Global Biodata Coalition, Strasbourg, France.
University Library, University of Illinois at Urbana-Champaign, Urbana, Illinois, United States of America.
PLoS One. 2023 Nov 28;18(11):e0294812. doi: 10.1371/journal.pone.0294812. eCollection 2023.
Modern biological research depends on data resources. These resources archive difficult-to-reproduce data and provide added-value aggregation, curation, and analyses. Collectively, they constitute a global infrastructure of biodata resources. While the organic proliferation of biodata resources has enabled incredible research, sustained support for the individual resources that make up this distributed infrastructure is a challenge. The Global Biodata Coalition (GBC) was established by research funders in part to aid in developing sustainable funding strategies for biodata resources. An important component of this work is understanding the scope of the resource infrastructure; how many biodata resources there are, where they are, and how they are supported. Existing registries require self-registration and/or extensive curation, and we sought to develop a method for assembling a global inventory of biodata resources that could be periodically updated with minimal human intervention. The approach we developed identifies biodata resources using open data from the scientific literature.

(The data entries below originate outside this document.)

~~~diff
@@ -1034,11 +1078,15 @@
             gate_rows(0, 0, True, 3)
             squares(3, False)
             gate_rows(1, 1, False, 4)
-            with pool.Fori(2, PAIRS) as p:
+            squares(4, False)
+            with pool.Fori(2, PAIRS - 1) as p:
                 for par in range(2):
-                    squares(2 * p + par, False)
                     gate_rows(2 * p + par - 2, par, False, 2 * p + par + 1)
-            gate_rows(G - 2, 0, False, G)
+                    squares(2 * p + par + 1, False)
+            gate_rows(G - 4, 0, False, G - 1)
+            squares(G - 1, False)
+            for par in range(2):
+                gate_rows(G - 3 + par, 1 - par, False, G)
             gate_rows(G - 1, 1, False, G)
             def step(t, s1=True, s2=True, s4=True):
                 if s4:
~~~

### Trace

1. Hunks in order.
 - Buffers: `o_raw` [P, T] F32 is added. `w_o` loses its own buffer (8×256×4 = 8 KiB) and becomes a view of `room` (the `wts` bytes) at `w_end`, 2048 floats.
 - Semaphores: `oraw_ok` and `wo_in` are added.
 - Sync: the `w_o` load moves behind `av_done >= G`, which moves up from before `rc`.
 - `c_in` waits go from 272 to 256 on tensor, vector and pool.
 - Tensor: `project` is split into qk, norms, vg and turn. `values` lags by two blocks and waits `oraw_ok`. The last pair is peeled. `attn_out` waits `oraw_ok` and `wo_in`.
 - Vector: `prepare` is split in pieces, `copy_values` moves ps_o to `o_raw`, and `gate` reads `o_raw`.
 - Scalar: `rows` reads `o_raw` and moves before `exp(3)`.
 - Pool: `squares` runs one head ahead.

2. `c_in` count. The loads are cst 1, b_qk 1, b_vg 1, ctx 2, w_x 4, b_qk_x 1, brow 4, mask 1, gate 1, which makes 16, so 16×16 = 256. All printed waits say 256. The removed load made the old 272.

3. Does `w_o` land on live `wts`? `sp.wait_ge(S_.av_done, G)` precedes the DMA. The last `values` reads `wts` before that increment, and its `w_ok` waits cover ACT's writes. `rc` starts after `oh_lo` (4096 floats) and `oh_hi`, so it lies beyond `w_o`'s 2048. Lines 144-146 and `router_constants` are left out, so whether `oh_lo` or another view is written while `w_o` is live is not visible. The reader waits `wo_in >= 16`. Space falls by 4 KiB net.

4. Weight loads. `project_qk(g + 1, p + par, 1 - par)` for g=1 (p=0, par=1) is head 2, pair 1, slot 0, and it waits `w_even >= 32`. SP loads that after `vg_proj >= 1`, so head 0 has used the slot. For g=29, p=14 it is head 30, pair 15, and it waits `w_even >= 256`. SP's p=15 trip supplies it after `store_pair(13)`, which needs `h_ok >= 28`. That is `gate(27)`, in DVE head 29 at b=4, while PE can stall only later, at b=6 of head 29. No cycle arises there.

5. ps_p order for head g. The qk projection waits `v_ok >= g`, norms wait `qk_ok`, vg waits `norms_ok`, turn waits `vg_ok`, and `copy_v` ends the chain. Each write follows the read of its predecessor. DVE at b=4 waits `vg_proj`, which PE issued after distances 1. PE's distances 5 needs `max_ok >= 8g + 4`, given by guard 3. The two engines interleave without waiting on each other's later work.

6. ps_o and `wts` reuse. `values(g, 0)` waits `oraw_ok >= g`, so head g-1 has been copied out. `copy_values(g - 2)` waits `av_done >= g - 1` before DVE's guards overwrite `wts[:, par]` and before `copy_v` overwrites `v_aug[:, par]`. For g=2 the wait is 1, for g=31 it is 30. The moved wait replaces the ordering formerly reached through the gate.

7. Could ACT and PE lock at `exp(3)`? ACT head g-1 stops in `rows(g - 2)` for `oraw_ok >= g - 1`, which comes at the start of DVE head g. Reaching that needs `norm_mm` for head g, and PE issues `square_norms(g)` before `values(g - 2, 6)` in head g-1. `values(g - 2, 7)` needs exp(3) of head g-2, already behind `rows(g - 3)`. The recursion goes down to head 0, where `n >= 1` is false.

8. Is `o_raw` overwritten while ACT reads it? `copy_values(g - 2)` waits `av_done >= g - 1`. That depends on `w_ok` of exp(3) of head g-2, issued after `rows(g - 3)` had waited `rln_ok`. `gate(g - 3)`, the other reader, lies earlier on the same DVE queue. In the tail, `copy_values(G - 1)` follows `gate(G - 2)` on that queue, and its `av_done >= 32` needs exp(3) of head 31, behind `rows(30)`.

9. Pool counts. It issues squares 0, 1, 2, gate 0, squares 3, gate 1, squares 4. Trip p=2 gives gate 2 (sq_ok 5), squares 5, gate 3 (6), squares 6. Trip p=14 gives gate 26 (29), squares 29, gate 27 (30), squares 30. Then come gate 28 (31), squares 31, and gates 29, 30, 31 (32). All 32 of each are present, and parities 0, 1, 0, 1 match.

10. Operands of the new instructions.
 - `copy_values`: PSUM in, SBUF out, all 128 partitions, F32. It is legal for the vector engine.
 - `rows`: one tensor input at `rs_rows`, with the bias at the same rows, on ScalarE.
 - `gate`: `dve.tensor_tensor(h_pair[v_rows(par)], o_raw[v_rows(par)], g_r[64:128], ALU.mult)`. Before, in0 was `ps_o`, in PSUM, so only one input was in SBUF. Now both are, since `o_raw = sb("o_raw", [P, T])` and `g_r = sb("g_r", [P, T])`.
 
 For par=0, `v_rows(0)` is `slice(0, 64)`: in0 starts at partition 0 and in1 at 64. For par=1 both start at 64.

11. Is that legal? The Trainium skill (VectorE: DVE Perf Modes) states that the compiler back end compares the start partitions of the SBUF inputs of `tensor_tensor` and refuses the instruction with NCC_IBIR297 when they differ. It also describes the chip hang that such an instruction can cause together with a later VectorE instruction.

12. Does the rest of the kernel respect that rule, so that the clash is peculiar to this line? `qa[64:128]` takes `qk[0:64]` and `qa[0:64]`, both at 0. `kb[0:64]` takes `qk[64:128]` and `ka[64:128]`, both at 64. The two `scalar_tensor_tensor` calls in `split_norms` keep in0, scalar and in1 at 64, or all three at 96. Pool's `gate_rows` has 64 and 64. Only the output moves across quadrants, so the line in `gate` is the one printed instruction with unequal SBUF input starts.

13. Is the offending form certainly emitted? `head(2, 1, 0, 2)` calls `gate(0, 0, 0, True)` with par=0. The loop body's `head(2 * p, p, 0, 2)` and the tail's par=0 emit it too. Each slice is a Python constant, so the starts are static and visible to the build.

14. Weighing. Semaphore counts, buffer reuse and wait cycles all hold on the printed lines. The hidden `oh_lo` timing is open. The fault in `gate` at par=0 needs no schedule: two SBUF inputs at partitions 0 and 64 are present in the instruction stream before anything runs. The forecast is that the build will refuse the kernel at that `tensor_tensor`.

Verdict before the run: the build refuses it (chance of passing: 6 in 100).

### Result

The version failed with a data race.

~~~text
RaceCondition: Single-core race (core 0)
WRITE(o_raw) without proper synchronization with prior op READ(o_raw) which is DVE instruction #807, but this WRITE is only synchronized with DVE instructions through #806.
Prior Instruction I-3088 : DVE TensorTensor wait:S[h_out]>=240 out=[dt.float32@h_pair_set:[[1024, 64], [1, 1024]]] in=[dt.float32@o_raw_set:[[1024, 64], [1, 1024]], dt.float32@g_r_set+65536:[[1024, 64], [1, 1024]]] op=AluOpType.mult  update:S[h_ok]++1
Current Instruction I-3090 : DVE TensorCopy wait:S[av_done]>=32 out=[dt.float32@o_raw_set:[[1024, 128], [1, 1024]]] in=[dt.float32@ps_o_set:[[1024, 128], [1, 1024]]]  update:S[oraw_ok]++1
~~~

Specifically, we used a machine learning-enabled natural language processing approach to identify biodata resources from titles and abstracts of life sciences publications contained in Europe PMC. Pretrained BERT (Bidirectional Encoder Representations from Transformers) models were fine-tuned to classify publications as describing a biodata resource or not and to predict the resource name using named entity recognition. To improve the quality of the resulting inventory, low-confidence predictions and potential duplicates were manually reviewed. Further information about the resources were then obtained using article metadata, such as funder and geolocation information. These efforts yielded an inventory of 3112 unique biodata resources based on articles published from 2011-2021. The code was developed to facilitate reuse and includes automated pipelines. All products of this effort are released under permissive licensing, including the biodata resource inventory itself (CC0) and all associated code (BSD/MIT).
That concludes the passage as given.